**Exercise:** Each line in the records below, from the one that contains "- the 31 us" to the one that contains "terms were wrong.**", should be reproduced exactly, the first and last included.

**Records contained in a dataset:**
────────
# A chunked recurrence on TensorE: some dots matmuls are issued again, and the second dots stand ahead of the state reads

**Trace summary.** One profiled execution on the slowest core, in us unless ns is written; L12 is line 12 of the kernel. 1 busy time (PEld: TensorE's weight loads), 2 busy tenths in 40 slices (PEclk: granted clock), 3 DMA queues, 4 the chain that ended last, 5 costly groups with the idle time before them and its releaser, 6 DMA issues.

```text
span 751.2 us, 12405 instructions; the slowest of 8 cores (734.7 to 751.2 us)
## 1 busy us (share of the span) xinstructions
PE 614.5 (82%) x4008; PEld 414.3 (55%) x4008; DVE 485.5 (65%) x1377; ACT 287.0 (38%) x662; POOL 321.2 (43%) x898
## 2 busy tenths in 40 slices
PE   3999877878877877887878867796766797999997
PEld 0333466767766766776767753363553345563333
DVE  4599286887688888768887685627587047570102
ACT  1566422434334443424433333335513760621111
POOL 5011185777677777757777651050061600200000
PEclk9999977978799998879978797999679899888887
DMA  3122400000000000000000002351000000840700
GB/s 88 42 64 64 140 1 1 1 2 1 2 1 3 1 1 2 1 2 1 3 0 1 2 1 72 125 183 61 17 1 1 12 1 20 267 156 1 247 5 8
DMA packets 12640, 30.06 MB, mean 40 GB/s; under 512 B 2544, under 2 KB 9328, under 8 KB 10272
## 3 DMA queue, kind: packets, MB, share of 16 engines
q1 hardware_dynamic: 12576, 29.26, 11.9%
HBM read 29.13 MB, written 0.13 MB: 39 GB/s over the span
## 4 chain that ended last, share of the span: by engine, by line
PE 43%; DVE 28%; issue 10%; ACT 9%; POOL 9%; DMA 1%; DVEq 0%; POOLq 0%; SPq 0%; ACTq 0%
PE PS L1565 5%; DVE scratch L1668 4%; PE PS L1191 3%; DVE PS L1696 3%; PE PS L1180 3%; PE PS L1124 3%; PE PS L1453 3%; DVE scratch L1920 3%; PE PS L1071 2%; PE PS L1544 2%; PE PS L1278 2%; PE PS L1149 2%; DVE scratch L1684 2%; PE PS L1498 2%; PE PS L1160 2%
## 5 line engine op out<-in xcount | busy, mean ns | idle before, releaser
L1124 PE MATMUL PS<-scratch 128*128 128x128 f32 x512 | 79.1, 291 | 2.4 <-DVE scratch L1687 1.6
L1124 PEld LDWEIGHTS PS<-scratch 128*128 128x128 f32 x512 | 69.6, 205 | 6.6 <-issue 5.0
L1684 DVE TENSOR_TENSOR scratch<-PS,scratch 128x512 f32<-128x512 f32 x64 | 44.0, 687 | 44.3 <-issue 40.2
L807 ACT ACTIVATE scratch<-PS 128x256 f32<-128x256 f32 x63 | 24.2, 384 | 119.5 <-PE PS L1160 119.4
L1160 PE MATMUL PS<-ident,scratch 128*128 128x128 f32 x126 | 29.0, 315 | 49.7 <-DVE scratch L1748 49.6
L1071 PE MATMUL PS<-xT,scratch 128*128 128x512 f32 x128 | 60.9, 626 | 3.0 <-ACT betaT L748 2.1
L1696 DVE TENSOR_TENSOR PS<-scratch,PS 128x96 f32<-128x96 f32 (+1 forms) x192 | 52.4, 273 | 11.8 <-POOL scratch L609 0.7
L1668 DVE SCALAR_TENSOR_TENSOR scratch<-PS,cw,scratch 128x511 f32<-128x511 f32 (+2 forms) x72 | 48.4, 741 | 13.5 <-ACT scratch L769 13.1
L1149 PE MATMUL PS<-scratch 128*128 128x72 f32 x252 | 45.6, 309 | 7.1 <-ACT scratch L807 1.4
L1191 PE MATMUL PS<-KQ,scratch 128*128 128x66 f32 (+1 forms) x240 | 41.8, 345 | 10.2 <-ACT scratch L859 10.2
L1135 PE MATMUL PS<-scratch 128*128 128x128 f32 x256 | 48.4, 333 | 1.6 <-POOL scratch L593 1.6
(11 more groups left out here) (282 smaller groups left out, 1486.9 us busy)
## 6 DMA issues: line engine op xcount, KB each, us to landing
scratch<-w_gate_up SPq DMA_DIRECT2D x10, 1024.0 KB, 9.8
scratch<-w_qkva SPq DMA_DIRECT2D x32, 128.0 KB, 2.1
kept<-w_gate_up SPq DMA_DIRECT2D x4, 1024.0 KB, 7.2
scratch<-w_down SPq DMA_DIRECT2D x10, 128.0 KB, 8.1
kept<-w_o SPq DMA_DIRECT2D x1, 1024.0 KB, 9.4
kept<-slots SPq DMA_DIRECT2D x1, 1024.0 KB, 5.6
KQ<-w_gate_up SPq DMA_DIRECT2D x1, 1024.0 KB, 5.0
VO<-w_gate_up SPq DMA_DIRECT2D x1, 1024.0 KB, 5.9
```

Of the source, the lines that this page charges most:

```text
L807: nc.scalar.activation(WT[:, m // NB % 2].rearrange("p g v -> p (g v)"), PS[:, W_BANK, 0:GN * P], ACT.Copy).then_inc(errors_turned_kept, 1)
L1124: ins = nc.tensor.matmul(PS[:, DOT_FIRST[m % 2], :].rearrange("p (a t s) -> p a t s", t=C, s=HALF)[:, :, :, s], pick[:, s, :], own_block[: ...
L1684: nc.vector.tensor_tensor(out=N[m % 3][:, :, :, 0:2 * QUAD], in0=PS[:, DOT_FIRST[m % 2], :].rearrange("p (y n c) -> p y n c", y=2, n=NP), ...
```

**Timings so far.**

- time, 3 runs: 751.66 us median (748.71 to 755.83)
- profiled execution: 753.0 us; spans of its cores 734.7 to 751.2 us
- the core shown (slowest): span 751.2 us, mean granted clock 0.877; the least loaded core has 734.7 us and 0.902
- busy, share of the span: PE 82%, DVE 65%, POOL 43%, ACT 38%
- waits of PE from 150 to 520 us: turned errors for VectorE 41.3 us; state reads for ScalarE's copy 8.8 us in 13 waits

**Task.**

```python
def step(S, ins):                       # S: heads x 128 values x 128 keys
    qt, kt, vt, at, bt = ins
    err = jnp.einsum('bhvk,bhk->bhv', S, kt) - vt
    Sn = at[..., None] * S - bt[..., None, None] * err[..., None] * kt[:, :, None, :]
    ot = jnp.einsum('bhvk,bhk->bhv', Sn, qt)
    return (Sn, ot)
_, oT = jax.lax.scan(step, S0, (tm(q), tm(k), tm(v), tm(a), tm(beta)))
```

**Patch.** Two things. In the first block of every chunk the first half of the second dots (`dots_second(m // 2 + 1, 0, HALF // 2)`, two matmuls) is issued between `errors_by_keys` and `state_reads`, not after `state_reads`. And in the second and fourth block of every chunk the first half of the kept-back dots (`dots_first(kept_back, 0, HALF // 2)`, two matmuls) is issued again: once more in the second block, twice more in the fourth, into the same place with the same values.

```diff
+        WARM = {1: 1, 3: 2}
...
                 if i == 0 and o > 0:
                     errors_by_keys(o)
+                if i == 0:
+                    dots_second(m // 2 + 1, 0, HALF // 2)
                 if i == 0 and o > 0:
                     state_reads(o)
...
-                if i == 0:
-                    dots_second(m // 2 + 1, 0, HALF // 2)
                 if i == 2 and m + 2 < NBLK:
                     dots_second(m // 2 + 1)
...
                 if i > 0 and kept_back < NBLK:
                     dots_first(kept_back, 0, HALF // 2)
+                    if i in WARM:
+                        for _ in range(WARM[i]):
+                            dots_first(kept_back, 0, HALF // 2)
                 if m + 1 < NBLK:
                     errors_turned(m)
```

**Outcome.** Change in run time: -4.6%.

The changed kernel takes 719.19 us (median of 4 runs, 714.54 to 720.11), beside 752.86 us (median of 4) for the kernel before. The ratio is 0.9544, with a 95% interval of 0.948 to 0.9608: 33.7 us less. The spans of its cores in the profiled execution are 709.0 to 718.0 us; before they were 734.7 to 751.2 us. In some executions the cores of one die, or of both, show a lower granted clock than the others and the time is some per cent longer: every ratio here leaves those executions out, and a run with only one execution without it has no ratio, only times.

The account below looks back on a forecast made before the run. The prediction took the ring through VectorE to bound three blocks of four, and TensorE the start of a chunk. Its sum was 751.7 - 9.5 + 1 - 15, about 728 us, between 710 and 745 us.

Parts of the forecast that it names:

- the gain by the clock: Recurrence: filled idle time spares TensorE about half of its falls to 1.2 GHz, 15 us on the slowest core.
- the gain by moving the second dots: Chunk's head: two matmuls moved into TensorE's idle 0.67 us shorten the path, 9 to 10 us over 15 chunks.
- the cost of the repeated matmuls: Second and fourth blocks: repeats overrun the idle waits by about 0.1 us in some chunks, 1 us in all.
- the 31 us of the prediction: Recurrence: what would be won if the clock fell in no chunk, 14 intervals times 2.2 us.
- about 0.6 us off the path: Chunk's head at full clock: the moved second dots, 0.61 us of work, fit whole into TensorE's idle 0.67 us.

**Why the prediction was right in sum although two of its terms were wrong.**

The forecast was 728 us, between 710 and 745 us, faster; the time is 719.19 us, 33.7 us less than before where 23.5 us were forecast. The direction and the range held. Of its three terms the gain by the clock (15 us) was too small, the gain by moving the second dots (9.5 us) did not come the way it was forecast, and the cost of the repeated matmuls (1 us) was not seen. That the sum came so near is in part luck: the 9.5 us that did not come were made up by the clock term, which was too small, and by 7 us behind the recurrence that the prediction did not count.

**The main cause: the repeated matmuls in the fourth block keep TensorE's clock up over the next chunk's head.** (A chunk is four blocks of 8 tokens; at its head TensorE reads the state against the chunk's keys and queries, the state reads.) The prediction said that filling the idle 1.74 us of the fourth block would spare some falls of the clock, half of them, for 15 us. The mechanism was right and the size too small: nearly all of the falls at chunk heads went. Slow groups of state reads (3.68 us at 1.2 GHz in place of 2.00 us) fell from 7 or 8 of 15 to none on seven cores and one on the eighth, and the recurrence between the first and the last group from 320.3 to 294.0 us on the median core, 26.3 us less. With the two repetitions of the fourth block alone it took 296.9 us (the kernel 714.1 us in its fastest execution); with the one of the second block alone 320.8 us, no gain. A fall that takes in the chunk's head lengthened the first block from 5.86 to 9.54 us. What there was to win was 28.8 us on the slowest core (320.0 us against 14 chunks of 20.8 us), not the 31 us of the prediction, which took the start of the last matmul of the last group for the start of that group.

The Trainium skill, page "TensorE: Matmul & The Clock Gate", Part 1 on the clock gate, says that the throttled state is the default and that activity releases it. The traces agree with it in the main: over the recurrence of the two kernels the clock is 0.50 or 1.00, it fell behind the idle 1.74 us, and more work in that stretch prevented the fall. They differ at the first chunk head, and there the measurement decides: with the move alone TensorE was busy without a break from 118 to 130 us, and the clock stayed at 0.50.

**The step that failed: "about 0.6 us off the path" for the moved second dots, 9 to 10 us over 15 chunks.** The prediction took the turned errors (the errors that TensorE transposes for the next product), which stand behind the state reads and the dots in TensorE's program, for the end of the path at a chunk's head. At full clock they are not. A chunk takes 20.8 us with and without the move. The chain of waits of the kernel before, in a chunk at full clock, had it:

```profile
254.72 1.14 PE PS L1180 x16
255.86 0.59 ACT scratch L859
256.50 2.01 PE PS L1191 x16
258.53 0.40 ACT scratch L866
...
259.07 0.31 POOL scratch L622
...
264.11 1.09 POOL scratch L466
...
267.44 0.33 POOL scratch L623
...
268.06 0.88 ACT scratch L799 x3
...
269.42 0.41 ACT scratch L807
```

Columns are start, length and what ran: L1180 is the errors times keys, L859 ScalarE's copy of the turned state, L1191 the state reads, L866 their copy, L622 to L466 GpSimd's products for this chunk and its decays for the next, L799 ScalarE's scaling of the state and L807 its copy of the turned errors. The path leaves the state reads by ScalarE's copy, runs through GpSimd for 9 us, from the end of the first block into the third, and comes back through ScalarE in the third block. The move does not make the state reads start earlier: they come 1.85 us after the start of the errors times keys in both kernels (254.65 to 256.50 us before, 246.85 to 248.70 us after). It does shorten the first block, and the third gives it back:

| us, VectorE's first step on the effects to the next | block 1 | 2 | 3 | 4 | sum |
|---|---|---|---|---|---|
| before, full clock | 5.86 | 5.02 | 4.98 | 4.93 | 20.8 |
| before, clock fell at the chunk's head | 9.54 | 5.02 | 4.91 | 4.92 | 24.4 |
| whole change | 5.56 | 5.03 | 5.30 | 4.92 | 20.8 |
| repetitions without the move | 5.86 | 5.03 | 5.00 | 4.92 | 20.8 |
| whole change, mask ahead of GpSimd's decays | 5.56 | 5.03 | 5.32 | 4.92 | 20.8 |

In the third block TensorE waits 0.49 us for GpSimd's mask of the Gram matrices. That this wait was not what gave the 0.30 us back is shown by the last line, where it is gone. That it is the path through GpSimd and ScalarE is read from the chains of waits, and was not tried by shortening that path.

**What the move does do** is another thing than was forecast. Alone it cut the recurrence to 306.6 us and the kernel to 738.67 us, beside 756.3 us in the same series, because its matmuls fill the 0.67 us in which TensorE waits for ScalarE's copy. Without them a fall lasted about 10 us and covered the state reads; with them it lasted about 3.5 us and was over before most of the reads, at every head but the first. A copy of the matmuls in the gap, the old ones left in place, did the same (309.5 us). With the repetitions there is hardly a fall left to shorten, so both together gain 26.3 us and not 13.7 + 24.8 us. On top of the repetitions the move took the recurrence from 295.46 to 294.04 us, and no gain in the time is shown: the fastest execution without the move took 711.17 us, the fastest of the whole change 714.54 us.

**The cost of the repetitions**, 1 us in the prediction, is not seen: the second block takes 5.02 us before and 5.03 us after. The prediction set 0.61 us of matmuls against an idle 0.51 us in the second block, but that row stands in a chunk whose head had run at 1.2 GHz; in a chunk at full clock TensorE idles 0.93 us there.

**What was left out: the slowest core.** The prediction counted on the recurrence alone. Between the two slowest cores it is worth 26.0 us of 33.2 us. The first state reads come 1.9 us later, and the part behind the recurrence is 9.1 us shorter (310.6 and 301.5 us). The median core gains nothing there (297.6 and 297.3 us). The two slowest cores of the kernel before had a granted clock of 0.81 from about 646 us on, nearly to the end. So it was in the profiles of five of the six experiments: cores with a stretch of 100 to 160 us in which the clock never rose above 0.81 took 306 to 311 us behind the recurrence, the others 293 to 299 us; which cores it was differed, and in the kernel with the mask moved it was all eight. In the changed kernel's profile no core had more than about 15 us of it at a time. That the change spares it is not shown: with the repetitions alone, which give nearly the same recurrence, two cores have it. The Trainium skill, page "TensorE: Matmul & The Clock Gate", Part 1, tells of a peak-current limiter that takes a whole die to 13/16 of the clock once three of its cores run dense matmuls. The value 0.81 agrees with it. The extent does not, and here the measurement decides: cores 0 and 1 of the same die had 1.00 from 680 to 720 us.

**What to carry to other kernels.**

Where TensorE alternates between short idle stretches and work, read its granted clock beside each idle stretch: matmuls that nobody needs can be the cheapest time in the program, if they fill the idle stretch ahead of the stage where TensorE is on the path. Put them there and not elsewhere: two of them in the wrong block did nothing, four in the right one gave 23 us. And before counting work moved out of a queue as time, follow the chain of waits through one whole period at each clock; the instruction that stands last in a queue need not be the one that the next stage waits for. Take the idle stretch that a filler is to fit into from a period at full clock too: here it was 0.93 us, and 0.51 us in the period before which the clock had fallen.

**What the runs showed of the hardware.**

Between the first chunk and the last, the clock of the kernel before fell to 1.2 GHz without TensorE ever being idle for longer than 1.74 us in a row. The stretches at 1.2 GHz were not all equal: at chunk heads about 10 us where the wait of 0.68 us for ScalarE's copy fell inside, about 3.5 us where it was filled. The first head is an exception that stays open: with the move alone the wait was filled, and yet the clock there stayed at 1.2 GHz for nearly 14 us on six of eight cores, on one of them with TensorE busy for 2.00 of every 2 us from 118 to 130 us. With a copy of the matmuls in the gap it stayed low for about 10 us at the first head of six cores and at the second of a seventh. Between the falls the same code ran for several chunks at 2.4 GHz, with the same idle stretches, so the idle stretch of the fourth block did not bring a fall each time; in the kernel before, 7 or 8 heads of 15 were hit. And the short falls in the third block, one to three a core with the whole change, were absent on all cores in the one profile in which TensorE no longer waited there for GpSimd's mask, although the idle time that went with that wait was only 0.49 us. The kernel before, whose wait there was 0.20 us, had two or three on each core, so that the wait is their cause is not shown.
────────
**Solved exercise:**
- the 31 us of the prediction: Recurrence: what would be won if the clock fell in no chunk, 14 intervals times 2.2 us.
- about 0.6 us off the path: Chunk's head at full clock: the moved second dots, 0.61 us of work, fit whole into TensorE's idle 0.67 us.

**Why the prediction was right in sum although two of its terms were wrong.**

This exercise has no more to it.